Work request: Which lines of the data below hold "splits"? Copy each of them.

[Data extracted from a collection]
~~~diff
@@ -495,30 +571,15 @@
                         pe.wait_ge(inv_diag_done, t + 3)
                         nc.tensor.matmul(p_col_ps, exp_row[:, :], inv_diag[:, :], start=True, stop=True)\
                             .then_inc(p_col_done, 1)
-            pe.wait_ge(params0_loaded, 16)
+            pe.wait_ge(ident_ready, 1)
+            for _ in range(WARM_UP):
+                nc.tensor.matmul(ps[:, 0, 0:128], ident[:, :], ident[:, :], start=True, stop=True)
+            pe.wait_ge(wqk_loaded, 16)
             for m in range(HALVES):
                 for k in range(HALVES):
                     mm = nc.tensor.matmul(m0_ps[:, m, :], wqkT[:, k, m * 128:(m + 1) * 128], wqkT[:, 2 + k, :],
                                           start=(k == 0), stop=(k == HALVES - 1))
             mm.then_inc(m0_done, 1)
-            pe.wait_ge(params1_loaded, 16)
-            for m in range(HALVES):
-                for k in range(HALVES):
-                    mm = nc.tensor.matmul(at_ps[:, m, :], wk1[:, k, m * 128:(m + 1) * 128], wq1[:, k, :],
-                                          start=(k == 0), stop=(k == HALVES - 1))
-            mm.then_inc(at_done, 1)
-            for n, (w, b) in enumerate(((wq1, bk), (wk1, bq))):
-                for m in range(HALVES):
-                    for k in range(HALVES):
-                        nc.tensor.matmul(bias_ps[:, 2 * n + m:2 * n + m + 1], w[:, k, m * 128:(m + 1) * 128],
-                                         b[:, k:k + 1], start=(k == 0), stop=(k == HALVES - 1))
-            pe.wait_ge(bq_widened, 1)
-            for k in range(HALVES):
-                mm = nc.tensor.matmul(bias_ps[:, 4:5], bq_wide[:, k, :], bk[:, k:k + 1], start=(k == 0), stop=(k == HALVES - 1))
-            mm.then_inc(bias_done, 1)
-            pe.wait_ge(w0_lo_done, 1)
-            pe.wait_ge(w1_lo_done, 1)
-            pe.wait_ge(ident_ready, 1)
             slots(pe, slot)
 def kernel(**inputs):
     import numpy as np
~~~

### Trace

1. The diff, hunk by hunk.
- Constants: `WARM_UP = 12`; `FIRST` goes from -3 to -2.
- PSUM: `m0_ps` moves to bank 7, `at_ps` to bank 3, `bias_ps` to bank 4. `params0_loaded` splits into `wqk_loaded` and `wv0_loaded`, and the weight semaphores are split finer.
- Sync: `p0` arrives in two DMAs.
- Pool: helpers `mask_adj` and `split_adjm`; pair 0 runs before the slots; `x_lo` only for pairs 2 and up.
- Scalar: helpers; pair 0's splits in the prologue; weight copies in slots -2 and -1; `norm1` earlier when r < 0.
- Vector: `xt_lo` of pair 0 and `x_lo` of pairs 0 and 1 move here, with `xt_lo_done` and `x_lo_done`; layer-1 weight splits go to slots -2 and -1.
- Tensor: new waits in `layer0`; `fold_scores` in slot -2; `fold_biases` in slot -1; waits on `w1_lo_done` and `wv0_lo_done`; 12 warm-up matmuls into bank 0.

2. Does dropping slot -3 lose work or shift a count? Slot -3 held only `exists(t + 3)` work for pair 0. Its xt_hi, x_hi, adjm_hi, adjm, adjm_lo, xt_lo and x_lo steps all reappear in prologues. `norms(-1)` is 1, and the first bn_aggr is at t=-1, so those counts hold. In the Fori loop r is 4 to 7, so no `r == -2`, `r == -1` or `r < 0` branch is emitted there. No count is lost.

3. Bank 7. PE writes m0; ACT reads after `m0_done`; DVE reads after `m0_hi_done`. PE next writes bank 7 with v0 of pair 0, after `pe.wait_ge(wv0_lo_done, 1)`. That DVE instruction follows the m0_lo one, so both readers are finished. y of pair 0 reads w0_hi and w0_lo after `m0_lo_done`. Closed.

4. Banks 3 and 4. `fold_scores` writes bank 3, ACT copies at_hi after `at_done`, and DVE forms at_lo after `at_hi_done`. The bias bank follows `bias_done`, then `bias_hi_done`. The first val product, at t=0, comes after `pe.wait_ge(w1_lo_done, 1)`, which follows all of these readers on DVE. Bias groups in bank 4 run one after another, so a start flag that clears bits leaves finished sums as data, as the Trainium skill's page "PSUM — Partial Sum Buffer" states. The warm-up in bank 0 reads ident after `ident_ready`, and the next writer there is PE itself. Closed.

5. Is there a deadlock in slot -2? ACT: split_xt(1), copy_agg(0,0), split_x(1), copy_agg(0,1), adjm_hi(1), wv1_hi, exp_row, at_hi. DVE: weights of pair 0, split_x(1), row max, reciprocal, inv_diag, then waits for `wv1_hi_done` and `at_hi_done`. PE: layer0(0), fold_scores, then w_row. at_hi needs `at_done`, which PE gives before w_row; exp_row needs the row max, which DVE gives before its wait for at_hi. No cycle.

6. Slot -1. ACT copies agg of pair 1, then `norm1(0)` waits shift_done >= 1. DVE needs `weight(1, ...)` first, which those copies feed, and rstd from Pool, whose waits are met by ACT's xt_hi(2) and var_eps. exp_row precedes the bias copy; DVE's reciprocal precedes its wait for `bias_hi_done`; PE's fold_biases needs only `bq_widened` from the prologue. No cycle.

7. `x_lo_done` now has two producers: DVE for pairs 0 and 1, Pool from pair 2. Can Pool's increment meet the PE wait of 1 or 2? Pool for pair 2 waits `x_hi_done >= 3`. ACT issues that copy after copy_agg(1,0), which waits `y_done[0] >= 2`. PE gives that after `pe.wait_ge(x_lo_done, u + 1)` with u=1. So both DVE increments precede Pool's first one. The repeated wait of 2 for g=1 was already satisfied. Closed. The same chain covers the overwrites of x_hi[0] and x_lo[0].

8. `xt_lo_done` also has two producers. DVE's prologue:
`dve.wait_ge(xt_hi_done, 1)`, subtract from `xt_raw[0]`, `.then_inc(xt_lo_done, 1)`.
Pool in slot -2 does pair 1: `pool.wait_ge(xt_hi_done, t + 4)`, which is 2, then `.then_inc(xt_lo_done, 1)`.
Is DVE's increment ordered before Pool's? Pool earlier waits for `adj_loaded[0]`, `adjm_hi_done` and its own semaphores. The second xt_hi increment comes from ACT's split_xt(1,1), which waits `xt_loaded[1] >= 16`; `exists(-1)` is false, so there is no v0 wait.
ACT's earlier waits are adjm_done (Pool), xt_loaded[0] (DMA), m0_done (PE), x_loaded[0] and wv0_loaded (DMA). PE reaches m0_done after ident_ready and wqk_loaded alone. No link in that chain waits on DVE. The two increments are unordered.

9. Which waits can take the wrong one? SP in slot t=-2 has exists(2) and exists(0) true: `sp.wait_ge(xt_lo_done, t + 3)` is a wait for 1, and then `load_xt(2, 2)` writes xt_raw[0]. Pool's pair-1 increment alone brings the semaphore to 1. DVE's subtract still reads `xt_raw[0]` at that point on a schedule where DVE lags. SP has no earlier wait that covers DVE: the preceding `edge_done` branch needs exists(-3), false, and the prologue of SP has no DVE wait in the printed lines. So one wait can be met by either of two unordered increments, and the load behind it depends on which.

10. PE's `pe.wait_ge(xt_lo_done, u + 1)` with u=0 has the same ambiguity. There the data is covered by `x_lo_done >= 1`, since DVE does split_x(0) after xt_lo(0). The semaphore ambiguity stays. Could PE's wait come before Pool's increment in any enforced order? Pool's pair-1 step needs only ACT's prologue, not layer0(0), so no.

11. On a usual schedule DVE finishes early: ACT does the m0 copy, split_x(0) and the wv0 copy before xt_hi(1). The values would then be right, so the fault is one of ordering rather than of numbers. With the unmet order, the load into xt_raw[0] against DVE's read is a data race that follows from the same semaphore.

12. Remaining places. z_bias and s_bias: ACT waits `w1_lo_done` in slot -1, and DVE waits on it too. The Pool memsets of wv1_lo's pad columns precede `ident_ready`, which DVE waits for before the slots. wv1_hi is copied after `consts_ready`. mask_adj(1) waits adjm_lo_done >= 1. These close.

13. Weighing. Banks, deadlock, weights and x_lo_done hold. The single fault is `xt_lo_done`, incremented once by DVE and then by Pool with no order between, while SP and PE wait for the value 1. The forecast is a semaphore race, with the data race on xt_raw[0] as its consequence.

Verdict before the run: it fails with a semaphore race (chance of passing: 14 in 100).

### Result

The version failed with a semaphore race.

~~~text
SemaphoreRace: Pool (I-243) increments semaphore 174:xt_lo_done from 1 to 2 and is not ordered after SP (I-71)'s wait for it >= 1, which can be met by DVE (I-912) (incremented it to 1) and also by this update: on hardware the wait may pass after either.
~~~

* * *

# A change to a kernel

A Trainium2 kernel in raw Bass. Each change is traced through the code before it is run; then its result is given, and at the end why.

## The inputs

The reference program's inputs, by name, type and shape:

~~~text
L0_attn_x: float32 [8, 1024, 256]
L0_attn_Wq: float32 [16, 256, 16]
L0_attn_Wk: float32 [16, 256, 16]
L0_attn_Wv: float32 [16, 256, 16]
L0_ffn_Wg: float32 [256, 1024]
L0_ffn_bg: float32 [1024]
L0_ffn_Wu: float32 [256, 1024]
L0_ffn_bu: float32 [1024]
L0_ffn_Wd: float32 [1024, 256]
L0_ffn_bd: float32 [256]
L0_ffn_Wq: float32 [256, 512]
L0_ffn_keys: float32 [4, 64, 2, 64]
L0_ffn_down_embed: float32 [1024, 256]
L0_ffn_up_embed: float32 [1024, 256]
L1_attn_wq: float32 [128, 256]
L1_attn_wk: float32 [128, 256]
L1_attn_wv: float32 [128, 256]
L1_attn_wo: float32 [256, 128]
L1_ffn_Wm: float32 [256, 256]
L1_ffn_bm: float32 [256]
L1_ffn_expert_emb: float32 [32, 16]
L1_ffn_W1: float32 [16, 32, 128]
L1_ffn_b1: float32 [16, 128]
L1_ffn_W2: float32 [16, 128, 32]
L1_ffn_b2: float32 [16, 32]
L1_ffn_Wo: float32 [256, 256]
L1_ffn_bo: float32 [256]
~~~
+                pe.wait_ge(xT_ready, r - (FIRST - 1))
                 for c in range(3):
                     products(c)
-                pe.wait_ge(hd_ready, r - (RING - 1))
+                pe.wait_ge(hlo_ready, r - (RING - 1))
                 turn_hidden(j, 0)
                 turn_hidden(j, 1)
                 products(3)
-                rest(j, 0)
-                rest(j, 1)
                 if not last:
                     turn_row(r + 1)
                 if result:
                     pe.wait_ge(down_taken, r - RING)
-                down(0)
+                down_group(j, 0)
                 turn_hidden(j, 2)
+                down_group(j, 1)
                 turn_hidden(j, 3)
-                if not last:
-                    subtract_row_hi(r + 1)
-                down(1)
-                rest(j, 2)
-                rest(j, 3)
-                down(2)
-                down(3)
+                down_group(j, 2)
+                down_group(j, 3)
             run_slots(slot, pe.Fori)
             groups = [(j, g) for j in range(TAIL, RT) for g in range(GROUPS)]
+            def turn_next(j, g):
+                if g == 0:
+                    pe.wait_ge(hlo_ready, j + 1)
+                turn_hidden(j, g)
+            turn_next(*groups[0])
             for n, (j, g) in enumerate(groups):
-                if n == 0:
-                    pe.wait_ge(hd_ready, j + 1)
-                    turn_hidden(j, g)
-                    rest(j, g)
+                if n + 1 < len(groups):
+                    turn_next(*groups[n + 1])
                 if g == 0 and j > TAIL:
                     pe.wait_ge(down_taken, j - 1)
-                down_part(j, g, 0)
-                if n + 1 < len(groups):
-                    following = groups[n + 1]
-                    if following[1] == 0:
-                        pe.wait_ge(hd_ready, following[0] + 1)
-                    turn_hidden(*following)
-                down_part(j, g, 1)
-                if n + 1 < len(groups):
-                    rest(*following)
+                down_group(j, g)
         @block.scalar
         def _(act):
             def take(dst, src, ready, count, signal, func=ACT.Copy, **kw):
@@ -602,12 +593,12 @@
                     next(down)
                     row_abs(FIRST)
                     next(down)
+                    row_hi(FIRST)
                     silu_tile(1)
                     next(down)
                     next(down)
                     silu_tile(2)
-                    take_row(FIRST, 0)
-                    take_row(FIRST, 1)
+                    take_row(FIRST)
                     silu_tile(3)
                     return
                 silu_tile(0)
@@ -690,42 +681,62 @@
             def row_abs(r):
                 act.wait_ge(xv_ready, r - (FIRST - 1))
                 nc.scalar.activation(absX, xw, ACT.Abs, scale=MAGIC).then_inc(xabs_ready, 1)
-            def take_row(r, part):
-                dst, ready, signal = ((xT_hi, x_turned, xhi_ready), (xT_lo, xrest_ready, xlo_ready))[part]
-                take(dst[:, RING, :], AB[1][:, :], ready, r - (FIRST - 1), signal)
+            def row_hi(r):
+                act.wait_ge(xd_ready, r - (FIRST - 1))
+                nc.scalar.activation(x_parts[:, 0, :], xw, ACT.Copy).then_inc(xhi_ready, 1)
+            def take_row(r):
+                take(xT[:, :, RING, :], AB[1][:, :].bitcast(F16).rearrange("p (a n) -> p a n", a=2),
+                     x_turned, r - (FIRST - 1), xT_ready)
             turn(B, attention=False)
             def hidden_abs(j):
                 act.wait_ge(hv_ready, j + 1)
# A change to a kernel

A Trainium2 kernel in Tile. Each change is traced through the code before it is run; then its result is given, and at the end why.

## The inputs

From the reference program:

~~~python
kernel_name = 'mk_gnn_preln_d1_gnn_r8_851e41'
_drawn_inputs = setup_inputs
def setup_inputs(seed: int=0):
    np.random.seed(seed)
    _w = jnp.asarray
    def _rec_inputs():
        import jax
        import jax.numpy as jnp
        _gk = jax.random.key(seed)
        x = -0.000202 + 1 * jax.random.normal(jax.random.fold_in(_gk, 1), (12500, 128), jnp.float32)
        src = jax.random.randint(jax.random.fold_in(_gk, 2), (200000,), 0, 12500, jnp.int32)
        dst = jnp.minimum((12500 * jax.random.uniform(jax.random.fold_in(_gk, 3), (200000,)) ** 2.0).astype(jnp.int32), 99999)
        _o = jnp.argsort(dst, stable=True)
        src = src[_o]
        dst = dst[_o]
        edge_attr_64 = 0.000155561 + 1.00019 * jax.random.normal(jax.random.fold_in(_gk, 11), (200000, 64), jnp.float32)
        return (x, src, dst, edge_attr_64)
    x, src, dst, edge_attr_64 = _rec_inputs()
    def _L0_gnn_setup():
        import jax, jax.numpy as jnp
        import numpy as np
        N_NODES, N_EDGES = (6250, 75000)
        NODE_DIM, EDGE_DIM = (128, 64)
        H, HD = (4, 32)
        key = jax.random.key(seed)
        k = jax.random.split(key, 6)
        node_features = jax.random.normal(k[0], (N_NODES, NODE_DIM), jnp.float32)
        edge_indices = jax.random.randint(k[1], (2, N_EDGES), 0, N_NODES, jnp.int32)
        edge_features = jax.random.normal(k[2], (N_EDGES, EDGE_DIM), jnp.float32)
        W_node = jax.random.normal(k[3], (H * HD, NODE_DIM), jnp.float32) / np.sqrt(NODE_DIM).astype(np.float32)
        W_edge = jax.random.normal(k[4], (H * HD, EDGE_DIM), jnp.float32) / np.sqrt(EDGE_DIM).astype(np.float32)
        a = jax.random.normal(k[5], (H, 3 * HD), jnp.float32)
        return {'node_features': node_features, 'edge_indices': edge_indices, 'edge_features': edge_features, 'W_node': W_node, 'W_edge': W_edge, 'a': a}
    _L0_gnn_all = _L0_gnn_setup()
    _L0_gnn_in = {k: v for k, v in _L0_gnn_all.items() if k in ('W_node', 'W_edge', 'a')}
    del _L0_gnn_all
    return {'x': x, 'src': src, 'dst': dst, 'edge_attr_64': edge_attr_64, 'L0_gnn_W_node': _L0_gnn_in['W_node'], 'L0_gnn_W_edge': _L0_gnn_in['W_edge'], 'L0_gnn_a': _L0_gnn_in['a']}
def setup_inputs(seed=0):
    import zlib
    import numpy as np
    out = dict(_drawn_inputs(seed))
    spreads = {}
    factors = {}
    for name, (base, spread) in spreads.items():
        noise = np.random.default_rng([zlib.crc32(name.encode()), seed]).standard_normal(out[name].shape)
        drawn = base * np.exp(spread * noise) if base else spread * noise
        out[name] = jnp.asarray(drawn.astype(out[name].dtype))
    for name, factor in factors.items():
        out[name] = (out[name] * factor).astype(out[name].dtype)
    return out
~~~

Exercise result:
- PSUM: `m0_ps` moves to bank 7, `at_ps` to bank 3, `bias_ps` to bank 4. `params0_loaded` splits into `wqk_loaded` and `wv0_loaded`, and the weight semaphores are split finer.
- Scalar: helpers; pair 0's splits in the prologue; weight copies in slots -2 and -1; `norm1` earlier when r < 0.
- Vector: `xt_lo` of pair 0 and `x_lo` of pairs 0 and 1 move here, with `xt_lo_done` and `x_lo_done`; layer-1 weight splits go to slots -2 and -1.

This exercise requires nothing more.